[Devel] Re: [PATCH] c/r: fix "scheduling in atomic" while restoring ipc shm
Oren Laadan
orenl at cs.columbia.edu
Wed Feb 24 18:53:31 PST 2010
Hi Nikita,
Thanks for the report and the analysis. It actually helped to
pinpoint a couple of other minor issues in the code.

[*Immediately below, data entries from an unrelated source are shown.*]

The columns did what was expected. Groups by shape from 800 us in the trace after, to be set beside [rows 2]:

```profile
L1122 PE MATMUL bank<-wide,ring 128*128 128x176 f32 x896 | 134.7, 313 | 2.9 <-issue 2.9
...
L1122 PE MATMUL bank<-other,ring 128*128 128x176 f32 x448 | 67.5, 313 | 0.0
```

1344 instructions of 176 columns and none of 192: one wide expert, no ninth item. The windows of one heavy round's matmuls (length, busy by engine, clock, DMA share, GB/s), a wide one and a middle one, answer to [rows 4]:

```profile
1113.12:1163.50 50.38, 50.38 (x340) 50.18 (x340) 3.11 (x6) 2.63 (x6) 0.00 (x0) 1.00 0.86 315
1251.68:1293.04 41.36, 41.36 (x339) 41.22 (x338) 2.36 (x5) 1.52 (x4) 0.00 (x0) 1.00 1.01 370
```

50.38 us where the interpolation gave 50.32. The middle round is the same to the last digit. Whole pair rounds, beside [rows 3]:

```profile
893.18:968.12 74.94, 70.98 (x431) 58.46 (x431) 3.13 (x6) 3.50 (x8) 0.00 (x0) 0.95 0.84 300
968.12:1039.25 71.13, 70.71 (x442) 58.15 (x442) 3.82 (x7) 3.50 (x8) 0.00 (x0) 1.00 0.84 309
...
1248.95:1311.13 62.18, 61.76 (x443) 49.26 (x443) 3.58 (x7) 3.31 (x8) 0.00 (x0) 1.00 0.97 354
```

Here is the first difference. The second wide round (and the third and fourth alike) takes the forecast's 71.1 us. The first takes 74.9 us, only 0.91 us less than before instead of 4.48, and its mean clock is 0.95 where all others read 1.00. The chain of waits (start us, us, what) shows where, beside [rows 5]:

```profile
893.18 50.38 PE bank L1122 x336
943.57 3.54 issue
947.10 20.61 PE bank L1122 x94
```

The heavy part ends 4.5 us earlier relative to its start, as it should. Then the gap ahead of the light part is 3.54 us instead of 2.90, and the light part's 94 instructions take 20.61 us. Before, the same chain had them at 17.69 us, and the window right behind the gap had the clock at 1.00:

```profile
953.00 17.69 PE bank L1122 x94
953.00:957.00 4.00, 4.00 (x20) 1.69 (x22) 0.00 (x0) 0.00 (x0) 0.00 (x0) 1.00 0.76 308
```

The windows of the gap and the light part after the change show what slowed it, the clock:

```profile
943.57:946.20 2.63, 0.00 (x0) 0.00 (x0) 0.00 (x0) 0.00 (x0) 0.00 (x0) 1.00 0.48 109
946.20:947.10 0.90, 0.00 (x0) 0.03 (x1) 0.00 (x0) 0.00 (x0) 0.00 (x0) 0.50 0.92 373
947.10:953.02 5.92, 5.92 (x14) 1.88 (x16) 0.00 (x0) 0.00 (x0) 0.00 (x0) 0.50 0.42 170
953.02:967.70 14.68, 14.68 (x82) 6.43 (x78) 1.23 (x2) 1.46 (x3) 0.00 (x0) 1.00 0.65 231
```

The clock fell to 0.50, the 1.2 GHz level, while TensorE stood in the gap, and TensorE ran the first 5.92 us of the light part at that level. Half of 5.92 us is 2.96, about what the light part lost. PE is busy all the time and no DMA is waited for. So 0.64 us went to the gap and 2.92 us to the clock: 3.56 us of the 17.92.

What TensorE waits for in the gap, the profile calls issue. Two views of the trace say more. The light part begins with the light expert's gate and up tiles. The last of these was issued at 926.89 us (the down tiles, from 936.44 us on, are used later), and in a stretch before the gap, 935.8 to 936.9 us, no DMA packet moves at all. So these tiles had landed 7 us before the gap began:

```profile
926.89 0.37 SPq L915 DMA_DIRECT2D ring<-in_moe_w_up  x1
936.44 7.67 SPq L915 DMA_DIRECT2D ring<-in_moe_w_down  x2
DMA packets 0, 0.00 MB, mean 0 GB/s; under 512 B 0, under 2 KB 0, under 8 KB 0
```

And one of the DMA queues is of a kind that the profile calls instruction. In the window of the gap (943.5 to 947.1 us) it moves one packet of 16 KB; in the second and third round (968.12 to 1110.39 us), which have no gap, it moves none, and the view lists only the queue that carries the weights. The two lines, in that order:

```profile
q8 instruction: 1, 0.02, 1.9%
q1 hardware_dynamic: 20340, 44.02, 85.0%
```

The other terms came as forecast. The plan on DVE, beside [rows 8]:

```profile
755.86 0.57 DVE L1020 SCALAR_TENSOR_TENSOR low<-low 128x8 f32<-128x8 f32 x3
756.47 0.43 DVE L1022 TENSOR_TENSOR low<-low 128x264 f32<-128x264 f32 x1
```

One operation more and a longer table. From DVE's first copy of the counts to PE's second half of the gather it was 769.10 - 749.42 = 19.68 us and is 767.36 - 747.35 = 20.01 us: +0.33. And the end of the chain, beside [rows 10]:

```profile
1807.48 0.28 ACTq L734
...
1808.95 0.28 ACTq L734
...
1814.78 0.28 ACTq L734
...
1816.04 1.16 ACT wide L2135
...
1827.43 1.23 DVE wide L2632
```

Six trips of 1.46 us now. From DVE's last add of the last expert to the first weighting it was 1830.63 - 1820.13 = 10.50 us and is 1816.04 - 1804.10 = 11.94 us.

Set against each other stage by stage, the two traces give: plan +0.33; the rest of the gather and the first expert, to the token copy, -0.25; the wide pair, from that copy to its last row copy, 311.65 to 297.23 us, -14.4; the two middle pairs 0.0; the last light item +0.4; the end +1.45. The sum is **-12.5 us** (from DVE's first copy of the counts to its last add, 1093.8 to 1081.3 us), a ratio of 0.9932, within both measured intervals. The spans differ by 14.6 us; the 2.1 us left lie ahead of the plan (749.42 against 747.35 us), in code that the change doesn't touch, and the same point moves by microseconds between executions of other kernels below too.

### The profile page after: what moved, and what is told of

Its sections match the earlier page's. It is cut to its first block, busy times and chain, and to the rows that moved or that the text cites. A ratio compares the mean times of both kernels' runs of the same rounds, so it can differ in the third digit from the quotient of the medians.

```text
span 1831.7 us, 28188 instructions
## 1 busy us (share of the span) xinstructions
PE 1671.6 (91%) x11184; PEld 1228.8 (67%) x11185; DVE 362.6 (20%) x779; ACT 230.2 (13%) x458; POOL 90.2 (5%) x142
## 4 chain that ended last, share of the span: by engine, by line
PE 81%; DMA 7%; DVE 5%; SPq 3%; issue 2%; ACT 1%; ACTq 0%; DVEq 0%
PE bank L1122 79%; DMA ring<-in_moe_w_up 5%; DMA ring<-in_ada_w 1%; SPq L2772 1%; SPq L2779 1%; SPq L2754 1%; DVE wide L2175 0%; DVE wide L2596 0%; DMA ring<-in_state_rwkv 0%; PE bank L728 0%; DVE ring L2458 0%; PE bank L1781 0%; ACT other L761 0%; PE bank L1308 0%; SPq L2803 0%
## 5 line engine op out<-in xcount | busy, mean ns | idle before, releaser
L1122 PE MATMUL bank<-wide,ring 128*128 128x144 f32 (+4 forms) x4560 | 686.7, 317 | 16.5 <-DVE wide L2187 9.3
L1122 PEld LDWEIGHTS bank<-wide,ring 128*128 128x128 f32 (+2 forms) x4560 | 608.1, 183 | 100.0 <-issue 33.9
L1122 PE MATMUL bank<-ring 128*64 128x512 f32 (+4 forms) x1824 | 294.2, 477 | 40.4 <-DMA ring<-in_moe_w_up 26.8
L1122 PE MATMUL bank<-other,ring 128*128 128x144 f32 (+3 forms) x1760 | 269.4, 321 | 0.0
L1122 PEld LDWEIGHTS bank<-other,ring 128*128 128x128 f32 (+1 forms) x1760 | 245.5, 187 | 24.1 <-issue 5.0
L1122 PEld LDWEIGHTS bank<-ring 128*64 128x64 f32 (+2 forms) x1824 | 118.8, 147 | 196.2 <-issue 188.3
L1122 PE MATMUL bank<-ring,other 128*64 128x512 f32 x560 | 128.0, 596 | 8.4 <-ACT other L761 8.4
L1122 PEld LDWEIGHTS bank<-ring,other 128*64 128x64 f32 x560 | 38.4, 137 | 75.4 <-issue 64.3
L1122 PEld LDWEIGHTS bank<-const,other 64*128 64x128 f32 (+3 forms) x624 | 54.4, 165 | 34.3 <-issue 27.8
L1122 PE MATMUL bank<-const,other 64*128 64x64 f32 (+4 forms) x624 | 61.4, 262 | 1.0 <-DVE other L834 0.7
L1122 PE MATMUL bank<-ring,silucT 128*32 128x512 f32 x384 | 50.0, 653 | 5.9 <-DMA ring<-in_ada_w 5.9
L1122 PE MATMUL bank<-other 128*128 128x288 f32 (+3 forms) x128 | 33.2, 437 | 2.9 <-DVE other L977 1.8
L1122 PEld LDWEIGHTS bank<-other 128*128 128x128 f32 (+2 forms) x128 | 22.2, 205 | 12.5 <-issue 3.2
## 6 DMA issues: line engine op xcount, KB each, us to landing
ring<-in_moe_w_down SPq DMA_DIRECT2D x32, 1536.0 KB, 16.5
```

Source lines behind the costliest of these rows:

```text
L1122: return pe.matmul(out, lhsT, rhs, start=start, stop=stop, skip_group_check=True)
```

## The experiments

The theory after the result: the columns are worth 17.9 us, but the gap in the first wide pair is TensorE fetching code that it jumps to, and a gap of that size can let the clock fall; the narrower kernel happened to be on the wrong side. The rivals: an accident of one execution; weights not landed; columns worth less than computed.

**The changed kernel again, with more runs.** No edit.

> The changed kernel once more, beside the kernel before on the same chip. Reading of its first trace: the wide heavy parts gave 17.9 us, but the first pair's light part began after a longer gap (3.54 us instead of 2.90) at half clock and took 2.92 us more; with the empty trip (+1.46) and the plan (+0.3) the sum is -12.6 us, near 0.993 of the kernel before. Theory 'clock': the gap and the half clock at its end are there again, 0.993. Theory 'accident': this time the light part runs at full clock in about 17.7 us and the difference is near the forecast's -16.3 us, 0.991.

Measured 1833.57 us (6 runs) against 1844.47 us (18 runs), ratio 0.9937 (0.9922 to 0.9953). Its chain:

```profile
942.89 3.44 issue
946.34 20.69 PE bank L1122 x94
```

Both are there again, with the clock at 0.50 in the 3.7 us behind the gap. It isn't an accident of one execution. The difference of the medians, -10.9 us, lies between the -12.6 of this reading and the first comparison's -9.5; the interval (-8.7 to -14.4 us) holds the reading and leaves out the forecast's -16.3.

This patch
should fix all of these.
Oren.
Oren Laadan wrote:
> """
> While playing with checkpoint-restart code, version
> several-commits-before-0.19, we have faced "scheduling in atomic" issue.
> ...
> So restore_ipc_shm() calls ipc_lock() and then restore_memory_contents().
> Inside ipc_lock(), a spinlock is taken.
> Inside restore_memory_contents(), checkpoint data is read, that results
> in vfs_read() and a schedule somewhere below.
> ...
> Another related bug: if load_ipc_shm_hdr() fails in line 257, control
> is transfered to mutex: label with negative ret value; ipc_unlock()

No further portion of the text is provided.